### BRIEF:
Using the listing below, extract each line that has the word "ACTIVATE" in it.
[ENTRIES PROVIDED]
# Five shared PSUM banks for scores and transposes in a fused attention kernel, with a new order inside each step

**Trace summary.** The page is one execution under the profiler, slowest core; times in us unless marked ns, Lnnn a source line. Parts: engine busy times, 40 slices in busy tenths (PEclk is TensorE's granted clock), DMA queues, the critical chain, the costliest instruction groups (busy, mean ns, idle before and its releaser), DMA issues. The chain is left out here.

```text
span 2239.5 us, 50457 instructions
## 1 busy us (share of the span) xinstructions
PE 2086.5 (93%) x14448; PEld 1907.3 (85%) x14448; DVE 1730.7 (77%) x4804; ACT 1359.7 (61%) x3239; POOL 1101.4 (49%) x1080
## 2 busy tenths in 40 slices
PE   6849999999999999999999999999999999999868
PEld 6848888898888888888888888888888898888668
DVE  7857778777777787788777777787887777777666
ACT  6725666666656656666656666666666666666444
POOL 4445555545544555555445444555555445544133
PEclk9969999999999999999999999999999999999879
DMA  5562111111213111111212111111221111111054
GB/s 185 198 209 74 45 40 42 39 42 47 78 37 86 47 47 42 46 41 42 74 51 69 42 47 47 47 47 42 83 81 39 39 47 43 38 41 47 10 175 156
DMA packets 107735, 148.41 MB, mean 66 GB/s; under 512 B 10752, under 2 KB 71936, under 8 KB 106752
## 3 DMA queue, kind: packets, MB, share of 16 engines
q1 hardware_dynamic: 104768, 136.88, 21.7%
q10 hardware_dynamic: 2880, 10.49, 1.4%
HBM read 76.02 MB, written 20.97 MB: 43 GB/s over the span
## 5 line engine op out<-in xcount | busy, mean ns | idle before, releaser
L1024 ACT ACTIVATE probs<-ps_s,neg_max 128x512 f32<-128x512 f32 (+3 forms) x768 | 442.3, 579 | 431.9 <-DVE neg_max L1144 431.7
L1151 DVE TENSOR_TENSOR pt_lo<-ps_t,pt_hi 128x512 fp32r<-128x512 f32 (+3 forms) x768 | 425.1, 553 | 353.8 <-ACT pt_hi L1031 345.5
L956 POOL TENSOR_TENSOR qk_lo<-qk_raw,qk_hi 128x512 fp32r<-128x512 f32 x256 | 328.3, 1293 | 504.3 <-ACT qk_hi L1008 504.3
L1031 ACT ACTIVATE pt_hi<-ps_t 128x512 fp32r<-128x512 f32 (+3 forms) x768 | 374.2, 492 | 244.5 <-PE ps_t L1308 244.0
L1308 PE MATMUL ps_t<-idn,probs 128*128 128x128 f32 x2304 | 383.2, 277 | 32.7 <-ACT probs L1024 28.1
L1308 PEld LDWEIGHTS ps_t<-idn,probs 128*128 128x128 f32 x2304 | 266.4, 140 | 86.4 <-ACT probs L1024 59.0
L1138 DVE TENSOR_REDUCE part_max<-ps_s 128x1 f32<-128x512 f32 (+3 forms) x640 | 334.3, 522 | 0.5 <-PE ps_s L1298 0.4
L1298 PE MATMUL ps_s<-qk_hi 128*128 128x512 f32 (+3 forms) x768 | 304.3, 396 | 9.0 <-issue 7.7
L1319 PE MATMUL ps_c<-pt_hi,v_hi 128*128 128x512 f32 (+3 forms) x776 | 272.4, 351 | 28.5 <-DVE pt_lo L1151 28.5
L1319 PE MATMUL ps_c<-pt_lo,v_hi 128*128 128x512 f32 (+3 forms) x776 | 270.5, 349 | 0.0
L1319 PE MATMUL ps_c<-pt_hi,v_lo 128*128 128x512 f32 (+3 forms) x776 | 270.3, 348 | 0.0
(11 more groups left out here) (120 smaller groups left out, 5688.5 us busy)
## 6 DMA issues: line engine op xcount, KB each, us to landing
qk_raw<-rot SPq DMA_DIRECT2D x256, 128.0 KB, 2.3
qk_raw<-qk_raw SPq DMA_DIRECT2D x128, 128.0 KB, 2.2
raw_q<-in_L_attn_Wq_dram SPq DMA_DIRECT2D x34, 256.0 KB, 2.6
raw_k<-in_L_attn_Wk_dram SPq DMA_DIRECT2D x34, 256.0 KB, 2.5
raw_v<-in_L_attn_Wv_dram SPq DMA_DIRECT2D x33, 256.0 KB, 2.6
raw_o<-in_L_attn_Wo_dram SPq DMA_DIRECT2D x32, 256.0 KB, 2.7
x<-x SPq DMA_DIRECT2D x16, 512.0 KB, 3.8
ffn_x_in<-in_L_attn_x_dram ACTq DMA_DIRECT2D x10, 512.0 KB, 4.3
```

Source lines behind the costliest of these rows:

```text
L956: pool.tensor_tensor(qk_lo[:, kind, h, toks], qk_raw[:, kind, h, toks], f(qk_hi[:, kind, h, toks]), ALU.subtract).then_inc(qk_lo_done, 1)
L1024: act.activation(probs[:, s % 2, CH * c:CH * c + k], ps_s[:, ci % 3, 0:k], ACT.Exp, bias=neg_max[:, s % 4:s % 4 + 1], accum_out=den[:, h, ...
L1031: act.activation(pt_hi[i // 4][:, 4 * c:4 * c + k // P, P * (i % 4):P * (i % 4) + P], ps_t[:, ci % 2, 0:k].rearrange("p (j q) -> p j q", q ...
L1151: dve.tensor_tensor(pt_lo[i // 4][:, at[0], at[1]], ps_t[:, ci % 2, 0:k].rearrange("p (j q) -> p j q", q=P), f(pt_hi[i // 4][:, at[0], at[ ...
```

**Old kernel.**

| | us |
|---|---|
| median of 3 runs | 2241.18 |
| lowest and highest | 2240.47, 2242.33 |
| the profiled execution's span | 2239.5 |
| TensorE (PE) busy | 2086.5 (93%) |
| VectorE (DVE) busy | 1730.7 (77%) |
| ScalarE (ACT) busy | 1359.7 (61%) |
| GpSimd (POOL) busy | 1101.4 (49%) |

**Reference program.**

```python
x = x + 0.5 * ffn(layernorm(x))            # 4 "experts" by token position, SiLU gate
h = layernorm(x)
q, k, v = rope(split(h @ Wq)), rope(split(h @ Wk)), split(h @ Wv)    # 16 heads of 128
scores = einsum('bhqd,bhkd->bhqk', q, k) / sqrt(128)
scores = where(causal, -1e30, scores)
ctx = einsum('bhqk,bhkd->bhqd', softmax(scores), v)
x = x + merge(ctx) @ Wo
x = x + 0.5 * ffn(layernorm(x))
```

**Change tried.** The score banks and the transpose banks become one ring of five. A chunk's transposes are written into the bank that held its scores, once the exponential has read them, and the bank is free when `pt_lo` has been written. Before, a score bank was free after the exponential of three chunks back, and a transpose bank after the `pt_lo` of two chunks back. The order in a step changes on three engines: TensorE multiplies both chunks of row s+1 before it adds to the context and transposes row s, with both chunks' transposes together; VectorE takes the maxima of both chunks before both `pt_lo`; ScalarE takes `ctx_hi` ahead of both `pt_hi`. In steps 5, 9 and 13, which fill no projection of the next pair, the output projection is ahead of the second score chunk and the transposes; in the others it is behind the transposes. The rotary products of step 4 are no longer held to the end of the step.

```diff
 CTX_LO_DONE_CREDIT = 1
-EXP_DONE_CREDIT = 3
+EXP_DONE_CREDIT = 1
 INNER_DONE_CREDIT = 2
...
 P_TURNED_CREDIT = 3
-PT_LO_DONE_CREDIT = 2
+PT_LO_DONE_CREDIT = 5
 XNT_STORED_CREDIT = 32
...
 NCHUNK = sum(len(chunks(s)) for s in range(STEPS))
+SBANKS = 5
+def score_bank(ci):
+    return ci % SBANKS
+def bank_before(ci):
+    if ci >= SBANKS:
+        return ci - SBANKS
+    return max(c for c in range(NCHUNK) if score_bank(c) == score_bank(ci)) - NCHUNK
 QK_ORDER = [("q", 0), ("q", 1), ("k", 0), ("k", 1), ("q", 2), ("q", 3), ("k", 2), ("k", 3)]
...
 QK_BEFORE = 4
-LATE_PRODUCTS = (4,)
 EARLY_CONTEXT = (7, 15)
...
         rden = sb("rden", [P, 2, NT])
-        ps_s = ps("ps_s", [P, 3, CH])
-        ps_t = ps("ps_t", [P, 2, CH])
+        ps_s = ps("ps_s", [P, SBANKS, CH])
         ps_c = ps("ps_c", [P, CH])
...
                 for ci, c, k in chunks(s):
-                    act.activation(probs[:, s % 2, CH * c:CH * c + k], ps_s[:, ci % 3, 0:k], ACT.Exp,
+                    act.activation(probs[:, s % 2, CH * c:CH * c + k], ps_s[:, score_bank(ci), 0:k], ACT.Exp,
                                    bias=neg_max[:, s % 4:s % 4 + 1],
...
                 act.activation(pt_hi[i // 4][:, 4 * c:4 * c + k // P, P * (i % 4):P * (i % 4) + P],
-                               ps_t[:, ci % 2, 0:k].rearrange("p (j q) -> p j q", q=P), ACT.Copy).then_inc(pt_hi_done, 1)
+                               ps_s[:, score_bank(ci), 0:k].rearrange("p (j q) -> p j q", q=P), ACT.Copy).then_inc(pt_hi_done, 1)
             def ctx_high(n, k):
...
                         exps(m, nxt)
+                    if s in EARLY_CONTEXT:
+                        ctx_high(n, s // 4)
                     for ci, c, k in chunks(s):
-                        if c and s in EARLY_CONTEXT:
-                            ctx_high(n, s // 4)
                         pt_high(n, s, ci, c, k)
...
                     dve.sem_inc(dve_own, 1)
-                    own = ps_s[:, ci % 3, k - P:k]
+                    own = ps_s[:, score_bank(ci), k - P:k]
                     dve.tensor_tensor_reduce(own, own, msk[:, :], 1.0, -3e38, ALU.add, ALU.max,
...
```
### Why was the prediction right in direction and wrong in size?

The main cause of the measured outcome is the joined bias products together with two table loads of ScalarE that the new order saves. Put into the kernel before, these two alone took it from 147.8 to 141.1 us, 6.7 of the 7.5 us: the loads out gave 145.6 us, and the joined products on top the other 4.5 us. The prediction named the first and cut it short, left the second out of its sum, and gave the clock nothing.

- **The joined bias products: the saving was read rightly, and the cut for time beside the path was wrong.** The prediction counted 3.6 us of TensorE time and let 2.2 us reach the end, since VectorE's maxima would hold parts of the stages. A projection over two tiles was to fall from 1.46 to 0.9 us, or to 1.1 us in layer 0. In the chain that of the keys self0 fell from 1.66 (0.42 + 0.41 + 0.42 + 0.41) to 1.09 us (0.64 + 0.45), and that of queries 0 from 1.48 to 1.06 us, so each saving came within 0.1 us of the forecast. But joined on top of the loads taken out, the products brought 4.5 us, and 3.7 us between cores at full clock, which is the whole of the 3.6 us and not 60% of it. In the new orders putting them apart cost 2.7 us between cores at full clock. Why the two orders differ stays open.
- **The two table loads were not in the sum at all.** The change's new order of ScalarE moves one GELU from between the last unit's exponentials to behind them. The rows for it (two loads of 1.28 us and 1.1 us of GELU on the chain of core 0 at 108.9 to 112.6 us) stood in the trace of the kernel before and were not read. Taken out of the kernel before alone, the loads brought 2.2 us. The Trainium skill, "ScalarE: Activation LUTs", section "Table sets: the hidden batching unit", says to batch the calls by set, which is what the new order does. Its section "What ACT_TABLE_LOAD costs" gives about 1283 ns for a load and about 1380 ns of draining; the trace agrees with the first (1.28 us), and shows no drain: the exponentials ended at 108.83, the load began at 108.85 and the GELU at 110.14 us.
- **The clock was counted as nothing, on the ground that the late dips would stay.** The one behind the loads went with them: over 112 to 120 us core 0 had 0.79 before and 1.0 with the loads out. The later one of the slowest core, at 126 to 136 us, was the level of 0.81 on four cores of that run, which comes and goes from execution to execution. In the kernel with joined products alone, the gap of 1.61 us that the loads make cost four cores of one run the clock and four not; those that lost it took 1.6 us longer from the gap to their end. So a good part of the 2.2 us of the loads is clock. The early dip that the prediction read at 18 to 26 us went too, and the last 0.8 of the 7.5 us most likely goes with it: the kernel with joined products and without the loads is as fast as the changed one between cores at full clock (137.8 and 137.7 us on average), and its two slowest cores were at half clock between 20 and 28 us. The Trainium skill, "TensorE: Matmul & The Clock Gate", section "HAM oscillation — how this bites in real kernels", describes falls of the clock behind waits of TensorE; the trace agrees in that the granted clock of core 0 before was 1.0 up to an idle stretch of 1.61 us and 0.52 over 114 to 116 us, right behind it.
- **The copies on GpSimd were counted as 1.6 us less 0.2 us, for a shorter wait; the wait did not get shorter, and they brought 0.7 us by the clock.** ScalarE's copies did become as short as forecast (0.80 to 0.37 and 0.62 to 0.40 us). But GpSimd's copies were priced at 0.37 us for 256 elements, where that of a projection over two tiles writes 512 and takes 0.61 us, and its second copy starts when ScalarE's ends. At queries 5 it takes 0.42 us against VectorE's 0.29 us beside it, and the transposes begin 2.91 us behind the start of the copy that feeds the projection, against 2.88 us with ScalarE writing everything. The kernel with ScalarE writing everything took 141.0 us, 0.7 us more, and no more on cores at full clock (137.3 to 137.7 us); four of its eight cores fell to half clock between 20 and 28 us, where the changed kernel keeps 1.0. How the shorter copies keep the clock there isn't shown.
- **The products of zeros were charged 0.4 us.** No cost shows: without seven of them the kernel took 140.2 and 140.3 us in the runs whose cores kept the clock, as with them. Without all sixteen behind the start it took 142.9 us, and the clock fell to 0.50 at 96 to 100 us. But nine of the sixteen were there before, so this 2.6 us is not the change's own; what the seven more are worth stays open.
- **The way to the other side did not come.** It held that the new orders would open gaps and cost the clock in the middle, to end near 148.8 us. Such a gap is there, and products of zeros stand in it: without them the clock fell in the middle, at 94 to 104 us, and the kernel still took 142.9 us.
[/ENTRIES PROVIDED]
### RESPONSE BELOW:
L1024 ACT ACTIVATE probs<-ps_s,neg_max 128x512 f32<-128x512 f32 (+3 forms) x768 | 442.3, 579 | 431.9 <-DVE neg_max L1144 431.7
L1031 ACT ACTIVATE pt_hi<-ps_t 128x512 fp32r<-128x512 f32 (+3 forms) x768 | 374.2, 492 | 244.5 <-PE ps_t L1308 244.0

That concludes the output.